Instructions to follow: Nothing outside the range is wanted. Repeat exactly the lines below from the one with "- Phase 0 of" through the one with "- Nothing behind".

[Input data Boundary: Start]

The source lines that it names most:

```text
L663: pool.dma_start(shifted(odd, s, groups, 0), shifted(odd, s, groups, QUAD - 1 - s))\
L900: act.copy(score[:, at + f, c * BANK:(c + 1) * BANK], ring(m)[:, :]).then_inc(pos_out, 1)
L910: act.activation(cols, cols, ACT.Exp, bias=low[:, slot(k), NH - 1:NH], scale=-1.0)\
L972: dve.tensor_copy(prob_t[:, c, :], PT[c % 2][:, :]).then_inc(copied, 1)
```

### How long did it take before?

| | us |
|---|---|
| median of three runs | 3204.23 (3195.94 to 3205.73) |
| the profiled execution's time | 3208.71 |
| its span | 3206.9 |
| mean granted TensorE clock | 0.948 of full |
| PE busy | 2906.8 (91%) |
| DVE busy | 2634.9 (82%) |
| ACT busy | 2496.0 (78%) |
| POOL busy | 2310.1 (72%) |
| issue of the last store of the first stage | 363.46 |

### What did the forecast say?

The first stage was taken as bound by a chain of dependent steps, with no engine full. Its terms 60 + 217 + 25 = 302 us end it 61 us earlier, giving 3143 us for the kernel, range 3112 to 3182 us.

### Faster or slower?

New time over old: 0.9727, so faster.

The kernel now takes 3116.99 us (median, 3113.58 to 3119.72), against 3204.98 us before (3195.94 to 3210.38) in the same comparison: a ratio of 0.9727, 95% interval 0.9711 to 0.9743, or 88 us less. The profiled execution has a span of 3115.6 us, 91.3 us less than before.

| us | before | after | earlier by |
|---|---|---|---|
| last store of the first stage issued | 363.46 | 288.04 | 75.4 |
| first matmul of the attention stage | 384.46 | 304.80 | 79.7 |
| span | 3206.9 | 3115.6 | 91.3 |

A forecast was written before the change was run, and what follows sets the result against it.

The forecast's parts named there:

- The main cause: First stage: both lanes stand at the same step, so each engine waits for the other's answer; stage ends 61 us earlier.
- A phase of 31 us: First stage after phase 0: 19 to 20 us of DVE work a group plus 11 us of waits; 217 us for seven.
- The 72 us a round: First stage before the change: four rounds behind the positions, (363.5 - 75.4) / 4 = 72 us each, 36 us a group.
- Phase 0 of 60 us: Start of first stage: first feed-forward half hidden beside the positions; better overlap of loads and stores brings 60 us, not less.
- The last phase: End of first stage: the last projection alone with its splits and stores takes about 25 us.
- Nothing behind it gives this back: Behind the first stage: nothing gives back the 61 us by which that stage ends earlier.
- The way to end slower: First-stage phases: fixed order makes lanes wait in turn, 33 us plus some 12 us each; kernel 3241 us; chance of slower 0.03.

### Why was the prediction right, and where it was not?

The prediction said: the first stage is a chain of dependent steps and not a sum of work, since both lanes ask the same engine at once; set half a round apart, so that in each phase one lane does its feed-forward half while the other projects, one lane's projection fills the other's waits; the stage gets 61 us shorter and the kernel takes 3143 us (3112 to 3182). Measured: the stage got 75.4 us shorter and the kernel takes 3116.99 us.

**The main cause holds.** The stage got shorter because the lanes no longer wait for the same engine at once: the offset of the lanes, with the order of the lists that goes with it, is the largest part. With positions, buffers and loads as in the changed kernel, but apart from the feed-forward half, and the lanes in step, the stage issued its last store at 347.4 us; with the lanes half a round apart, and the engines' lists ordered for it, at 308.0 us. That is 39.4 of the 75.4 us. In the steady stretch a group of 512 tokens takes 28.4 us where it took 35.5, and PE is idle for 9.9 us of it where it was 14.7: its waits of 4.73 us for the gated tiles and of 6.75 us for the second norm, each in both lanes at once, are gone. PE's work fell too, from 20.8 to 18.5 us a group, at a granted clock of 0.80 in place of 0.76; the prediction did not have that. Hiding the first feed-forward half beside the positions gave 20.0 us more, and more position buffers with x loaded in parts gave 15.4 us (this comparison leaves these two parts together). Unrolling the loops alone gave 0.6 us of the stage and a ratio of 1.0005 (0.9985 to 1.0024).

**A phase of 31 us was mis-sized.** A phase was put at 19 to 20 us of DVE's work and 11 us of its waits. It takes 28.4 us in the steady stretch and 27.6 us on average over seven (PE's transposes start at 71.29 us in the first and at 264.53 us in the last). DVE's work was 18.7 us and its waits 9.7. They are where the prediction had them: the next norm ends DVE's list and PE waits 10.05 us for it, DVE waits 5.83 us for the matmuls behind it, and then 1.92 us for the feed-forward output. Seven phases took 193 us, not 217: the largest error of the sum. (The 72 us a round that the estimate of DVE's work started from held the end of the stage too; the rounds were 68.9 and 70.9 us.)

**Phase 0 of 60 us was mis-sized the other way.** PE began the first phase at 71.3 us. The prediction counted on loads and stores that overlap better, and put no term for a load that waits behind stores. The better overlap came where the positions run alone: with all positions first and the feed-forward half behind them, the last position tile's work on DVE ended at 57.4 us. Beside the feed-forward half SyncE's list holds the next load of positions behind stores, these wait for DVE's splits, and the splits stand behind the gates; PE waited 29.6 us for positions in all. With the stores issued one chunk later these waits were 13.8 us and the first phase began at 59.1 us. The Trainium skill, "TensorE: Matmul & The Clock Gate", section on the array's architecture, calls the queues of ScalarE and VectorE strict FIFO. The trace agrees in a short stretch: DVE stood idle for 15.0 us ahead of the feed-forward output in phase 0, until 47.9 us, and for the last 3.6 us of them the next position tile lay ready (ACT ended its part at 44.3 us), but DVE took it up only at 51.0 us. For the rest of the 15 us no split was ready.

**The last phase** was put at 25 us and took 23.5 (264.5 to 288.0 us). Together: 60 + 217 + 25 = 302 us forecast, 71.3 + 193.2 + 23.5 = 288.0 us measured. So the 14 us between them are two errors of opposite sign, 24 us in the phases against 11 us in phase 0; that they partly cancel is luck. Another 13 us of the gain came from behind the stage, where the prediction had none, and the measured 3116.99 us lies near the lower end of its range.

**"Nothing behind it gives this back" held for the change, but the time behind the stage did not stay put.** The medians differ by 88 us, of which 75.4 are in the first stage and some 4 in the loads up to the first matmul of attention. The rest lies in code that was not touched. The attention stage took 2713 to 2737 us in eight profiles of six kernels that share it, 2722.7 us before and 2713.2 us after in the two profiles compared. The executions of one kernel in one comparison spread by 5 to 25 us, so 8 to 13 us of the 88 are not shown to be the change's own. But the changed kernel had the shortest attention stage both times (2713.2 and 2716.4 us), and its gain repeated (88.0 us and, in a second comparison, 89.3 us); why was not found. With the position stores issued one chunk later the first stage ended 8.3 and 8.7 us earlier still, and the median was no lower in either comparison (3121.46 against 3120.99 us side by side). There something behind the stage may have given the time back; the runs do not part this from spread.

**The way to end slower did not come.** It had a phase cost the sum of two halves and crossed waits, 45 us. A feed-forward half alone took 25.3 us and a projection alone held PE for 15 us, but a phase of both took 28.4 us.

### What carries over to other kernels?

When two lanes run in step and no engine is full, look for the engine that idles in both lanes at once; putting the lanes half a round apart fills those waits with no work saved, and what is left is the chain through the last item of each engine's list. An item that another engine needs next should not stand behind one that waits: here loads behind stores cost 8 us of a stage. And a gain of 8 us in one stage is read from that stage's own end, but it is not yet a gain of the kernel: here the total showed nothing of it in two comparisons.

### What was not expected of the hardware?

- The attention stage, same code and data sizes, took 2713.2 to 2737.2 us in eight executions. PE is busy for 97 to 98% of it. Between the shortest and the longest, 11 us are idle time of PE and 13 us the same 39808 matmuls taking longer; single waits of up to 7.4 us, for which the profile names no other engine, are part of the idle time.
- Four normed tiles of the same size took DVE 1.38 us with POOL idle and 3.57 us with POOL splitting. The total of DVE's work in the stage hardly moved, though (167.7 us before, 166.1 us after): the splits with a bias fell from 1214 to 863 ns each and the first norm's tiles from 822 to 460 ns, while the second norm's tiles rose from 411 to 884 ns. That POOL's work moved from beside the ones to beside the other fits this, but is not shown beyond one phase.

[Input data Boundary: End]

Expected output:
- Phase 0 of 60 us: Start of first stage: first feed-forward half hidden beside the positions; better overlap of loads and stores brings 60 us, not less.
- The last phase: End of first stage: the last projection alone with its splits and stores takes about 25 us.
- Nothing behind it gives this back: Behind the first stage: nothing gives back the 61 us by which that stage ends earlier.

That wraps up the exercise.